Chronic kidney diseases proliferate due to hypertension, diabetes, anemia, obesity, smoking etc. Patients with such conditions are sometimes unaware of first symptoms, complicating disease diagnosis. This paper presents chronic kidney disease (CKD) prediction model to classify CKD patients from NCKD (Non-CKD). The proposed study has two main stages. First, we found the odds ratio through logistic regression and comparison test to identify early risk factors from kidneys? MRI and differentiate CKD from NCKD subjects. In stage 2, LR, LDA, MLP classifiers were applied to predict CKD and NCKD by extracting features from MRI. The odds ratio of blood glucose random and serum creatinine was found higher, and levels of sodium, Potassium, packed cell volume, white blood cell count, and red blood cell count were found lesser in CKD. The comparison results show increase levels in blood glucose random, serum creatinine and decreased levels found in sodium, potassium, packed cell volume, White blood cell and red blood cell count respectively in CKD patients than NCKD subjects.
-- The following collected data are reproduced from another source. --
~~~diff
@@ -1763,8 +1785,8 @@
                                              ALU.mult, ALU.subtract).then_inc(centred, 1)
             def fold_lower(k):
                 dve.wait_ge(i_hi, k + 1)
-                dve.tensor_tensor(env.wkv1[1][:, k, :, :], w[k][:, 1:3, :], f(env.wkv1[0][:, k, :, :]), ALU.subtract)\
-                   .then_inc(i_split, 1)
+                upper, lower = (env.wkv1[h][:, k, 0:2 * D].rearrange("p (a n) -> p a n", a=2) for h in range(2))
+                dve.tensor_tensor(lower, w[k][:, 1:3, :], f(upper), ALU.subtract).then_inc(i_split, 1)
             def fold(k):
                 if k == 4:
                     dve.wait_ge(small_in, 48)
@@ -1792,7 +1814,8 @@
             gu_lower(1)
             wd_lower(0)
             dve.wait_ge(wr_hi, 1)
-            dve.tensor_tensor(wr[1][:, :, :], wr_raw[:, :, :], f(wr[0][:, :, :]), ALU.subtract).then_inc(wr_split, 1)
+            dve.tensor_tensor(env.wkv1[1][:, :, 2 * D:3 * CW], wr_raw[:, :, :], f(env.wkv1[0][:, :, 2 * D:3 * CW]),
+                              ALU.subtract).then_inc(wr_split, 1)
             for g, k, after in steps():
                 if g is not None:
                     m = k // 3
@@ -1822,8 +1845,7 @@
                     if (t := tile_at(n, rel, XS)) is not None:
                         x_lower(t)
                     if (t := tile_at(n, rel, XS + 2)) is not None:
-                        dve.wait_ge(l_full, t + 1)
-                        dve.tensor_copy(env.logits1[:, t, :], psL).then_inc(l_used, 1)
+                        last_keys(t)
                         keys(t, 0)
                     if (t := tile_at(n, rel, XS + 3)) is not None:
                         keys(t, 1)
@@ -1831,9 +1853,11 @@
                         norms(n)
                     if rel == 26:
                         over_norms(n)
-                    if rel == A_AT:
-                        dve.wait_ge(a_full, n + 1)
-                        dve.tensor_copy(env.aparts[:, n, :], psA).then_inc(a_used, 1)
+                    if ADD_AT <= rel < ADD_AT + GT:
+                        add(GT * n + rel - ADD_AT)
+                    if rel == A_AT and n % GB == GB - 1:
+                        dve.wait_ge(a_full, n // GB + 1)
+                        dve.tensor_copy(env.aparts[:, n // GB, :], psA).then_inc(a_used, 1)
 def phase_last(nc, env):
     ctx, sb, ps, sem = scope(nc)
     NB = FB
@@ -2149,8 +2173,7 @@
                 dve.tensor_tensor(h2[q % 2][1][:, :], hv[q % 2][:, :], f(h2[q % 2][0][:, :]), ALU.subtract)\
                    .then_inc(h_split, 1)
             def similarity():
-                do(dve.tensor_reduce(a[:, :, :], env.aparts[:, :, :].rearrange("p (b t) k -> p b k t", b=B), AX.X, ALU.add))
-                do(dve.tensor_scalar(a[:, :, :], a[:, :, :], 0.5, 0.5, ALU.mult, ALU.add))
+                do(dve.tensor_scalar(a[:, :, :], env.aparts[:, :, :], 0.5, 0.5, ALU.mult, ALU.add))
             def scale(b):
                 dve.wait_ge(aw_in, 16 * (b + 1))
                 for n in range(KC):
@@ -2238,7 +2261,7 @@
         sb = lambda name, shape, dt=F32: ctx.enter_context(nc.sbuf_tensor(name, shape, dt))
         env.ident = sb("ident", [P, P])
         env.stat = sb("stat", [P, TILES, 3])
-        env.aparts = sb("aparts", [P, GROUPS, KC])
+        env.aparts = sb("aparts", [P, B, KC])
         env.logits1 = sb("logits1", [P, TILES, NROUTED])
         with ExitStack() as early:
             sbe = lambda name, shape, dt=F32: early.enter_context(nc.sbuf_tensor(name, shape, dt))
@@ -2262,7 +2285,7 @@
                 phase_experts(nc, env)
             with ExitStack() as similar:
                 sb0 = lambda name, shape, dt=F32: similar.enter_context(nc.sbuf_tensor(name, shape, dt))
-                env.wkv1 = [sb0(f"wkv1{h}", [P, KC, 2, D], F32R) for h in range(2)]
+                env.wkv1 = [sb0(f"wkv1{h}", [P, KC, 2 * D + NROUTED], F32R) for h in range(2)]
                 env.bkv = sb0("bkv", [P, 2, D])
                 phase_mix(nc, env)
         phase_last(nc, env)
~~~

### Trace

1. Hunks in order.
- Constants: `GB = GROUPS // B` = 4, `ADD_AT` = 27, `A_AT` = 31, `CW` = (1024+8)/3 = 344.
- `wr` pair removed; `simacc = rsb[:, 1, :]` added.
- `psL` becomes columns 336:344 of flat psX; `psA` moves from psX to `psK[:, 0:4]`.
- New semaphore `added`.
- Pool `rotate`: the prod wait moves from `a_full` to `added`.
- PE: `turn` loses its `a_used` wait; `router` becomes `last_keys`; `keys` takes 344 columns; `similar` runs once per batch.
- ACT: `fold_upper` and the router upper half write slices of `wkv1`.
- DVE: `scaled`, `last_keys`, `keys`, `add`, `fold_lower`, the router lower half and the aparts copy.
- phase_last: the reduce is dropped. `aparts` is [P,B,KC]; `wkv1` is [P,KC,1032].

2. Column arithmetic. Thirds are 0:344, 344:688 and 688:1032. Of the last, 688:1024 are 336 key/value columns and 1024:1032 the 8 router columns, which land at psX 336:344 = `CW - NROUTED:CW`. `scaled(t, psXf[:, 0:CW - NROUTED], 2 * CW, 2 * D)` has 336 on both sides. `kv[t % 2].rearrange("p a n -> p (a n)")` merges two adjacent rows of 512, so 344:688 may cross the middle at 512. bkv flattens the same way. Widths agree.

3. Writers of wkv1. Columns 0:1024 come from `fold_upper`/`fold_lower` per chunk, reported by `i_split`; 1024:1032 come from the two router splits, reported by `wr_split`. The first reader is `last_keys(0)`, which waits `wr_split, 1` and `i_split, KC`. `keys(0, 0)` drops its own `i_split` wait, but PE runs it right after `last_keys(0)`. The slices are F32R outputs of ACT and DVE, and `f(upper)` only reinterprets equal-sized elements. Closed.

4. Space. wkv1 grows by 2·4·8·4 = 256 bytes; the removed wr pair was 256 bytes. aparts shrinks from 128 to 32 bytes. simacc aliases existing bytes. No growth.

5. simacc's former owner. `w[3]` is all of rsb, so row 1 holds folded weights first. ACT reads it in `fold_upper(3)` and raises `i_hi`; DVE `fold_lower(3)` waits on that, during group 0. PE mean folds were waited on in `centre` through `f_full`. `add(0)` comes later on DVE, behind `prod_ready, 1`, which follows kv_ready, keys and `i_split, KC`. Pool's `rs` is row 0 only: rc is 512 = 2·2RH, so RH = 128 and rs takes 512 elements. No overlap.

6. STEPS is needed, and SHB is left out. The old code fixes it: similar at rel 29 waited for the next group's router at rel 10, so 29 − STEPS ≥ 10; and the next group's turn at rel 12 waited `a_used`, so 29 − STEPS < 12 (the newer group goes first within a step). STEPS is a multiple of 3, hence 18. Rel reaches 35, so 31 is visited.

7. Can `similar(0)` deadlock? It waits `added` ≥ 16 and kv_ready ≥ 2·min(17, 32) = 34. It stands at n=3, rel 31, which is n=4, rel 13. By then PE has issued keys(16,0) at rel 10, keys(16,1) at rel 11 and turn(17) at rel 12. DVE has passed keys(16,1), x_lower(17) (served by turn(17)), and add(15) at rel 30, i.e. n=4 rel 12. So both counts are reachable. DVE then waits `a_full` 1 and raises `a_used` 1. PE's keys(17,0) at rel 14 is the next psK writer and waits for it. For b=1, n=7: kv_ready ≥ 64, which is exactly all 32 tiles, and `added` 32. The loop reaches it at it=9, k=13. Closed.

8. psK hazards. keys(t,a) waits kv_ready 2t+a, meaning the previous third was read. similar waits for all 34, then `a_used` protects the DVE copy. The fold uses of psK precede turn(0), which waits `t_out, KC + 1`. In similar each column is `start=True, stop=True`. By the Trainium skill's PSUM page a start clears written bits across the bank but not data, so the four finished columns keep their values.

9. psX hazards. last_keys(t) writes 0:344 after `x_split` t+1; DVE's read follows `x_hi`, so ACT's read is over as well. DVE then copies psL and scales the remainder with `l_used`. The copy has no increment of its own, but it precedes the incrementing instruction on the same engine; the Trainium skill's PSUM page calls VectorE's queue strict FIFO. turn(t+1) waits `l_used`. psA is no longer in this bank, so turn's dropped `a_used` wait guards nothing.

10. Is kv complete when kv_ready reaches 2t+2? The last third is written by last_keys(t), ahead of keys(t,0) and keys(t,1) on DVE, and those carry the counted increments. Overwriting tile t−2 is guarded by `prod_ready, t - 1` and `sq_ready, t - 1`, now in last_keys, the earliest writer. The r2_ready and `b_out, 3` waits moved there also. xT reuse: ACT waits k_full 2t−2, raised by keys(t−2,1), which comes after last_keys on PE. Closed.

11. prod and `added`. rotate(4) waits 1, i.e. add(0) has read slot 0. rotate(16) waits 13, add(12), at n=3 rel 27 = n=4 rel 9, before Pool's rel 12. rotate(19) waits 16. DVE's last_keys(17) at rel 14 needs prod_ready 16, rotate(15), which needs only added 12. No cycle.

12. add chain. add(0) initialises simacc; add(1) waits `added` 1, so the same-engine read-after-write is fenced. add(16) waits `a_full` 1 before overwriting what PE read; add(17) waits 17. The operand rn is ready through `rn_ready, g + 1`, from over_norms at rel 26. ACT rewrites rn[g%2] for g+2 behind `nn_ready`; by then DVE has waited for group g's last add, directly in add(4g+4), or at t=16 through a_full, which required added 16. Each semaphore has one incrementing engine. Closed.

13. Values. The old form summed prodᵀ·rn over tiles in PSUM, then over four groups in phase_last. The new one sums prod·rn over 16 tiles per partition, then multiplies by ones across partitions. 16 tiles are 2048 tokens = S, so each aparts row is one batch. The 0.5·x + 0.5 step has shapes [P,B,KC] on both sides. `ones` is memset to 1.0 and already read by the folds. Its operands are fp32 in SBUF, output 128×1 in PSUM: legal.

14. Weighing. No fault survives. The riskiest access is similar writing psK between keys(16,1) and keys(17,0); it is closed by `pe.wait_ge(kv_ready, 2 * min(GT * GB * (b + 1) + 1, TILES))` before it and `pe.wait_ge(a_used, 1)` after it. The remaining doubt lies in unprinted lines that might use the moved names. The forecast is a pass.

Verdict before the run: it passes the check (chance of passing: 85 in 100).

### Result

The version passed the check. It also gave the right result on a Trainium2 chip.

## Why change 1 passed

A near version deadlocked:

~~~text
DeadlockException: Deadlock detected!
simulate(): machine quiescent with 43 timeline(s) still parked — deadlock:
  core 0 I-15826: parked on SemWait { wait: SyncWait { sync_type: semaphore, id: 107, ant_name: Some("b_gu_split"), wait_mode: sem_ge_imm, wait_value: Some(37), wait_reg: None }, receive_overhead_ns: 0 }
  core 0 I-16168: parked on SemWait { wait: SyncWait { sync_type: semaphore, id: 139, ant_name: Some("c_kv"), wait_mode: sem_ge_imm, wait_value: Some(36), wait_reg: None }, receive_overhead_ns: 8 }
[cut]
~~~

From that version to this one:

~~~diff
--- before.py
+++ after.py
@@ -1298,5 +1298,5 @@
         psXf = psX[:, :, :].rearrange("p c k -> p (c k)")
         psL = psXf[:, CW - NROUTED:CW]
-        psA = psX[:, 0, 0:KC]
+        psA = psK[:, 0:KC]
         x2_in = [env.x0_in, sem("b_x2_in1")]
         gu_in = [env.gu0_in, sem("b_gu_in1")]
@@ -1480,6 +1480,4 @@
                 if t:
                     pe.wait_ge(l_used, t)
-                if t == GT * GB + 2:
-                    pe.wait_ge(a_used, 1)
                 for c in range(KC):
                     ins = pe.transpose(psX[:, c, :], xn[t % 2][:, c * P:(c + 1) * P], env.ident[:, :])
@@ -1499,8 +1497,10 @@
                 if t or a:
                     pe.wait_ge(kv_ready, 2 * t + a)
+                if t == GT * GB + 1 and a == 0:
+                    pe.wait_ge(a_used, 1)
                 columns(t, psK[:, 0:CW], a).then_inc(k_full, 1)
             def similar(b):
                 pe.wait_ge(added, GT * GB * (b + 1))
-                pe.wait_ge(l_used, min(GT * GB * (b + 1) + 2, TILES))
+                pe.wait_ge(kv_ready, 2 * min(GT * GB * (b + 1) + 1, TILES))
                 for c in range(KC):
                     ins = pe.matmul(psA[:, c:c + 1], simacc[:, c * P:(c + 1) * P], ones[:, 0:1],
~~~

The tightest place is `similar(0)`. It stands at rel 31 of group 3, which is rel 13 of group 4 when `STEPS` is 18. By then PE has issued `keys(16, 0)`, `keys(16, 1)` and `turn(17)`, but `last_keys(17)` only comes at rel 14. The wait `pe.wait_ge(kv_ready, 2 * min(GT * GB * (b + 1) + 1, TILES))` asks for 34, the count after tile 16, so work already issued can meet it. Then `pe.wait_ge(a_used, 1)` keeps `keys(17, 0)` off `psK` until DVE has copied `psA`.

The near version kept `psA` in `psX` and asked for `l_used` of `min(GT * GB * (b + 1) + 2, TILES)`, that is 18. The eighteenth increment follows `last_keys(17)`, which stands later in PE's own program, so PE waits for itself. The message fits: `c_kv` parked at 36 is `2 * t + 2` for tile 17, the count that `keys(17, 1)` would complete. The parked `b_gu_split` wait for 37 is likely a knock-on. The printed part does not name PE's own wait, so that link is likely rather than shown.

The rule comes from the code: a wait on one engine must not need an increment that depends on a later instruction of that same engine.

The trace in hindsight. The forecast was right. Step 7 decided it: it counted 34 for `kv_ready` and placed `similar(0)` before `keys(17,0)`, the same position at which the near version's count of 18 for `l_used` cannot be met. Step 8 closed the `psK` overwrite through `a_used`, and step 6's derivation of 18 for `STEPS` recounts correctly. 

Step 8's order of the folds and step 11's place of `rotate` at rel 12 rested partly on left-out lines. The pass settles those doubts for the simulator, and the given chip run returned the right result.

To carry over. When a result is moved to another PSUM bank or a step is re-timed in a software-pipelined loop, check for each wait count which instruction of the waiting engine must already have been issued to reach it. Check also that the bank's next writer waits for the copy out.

The accuracies of LR were 98.5% and 97.5% for train & test datasets. While LDA accuracy was 96.07% and 96.6% for train and test datasets. Likewise, MLP attained were 95% and 94.1% accuracy for train and test datasets. Finally, we used 5-fold CV approach on the LR model. The mean accuracies of LR were 0.954 and 0.942 for training and testing data respectively. According to LR the serum creatinine, Albumin, Diabetes mellitus, red blood cells count, pus cell and hypertension were found to be the most significant features to discriminate the CKD patients from NCKD. The proposed strategy is best suited for practical implementation for reducing the disease's prevalence.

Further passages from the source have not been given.